Really? I have already given one example of how it could possibly be not as obvious as you claim (which you summarily ignored). Here's another ...

It might have been that the girl was the victim of a kidnapping. The political favor had already been performed, or the ransom had already been paid (off screen), and the runners might have been hired to merely pick up the girl (who had previously been drugged by her former captors) from a neutral location (the whorehouse) and return her to her politician benefactor. The reason runners might be used instead of normal Law Enforcement is that publicity of the incident might be damaging to either (or both) the politician and/or the kidnappers.

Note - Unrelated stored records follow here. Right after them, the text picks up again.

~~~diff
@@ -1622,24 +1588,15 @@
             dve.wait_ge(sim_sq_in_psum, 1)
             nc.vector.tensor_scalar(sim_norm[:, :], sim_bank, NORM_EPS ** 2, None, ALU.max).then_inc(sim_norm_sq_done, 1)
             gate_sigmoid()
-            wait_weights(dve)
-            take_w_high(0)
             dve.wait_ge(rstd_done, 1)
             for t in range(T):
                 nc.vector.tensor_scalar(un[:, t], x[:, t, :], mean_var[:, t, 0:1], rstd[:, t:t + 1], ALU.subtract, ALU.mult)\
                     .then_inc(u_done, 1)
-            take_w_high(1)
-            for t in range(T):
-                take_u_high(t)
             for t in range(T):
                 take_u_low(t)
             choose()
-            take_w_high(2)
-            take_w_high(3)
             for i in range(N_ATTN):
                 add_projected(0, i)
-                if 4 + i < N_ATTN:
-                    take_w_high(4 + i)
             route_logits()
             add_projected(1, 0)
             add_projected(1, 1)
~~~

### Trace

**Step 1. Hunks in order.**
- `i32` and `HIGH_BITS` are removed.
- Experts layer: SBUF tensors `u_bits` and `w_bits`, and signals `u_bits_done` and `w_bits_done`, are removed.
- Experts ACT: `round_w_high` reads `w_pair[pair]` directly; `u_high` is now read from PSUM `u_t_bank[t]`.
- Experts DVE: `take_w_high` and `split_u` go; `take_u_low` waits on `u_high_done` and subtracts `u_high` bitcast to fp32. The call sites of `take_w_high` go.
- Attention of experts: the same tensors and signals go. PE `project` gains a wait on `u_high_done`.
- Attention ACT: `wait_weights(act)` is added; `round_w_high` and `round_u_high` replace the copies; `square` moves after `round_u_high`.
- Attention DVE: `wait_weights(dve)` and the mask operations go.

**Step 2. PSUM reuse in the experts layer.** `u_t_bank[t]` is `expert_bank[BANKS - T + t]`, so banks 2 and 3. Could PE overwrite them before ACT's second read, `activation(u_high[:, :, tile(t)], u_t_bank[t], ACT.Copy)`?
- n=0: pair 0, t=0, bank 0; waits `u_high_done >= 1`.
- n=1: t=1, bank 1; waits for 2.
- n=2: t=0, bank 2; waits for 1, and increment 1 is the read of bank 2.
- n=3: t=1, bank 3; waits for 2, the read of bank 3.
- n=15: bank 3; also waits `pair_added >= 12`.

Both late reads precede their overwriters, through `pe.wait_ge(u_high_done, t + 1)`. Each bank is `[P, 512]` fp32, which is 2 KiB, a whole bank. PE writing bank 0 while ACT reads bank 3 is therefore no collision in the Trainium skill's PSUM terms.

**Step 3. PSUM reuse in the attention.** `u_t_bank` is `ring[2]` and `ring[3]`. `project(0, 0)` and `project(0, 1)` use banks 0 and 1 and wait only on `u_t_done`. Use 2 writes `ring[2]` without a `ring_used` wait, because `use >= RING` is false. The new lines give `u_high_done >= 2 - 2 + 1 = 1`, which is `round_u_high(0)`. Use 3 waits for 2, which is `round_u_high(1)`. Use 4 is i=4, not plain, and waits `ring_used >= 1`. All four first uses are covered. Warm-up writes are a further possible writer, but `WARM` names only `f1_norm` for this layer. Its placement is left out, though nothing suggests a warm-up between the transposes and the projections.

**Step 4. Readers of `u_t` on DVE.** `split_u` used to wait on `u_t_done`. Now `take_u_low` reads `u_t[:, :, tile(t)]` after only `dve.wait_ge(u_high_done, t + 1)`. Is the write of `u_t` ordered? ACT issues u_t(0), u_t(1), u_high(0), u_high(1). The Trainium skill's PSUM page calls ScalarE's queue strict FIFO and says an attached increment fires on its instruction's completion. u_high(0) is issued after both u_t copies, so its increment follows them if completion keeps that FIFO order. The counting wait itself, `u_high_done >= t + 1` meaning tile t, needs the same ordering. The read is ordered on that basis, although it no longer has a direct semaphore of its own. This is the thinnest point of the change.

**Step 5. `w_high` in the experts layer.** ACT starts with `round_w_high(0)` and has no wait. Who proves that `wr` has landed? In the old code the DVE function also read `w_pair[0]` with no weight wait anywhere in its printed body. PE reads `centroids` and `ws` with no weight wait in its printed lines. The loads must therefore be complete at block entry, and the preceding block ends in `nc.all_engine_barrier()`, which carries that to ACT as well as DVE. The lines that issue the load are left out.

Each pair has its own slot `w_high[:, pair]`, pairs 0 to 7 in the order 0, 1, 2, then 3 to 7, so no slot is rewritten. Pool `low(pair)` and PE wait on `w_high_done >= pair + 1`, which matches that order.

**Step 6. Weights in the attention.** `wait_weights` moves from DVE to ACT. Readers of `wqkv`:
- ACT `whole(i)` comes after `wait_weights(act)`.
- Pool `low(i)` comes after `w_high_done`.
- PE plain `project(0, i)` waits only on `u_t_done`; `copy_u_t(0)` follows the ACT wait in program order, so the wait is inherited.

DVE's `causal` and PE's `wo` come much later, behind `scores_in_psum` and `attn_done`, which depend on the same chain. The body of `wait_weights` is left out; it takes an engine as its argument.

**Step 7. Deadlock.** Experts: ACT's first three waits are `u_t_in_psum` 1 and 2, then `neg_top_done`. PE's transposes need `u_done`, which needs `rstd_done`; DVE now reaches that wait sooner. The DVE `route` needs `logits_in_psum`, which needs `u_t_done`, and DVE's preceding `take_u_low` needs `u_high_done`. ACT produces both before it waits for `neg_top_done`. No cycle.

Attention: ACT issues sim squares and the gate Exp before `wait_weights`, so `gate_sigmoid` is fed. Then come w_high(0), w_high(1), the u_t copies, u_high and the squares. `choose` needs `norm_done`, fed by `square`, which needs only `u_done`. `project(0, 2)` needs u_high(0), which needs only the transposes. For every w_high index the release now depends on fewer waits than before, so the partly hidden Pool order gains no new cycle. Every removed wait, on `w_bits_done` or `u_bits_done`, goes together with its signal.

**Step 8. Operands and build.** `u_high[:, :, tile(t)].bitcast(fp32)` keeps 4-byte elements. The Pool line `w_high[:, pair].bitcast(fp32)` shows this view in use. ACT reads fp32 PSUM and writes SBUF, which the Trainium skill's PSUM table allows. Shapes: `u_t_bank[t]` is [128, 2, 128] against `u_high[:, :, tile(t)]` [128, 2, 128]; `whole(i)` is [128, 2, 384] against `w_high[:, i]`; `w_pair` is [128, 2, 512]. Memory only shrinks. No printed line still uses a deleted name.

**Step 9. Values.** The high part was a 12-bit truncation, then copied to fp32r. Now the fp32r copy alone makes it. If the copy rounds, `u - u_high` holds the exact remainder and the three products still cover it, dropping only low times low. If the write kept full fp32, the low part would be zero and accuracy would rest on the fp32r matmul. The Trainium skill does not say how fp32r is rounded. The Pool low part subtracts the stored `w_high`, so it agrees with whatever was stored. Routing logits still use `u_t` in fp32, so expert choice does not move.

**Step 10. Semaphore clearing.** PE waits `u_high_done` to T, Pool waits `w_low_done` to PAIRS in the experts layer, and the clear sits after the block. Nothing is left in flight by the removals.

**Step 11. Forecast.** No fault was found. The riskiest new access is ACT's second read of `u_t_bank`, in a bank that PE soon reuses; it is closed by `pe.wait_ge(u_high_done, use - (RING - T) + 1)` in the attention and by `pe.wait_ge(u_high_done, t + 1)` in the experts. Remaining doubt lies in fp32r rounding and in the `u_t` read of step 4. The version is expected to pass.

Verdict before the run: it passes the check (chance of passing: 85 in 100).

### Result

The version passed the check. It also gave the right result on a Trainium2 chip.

Everything may not be as cut-and-dried as you propose. The runners were not given enough information to automatically assume that the girl was eventually destined for death (and/or worse).
Fox1
QUOTE (ShadowDragon8685)
In the girl case, however, the consequences were entirely forseeable. PAINFULLY forseeable, given that two Runners walked out on the J, on the spot. It's on their heads.

I think it would be best to drop the debate.

The people you are dealing with do not run the same type of SR campaign as you do, nor do they run the same type of campaign as the GM in question, nor were they at the gaming table to have enough information for a rational judgement in any case.

Instead they are making a knee-jerk reaction based upon a value system that either exists within a different gaming campaign, or perhaps just plain a different value system period.

There is no place for this debate to go. It is best dropped as a result.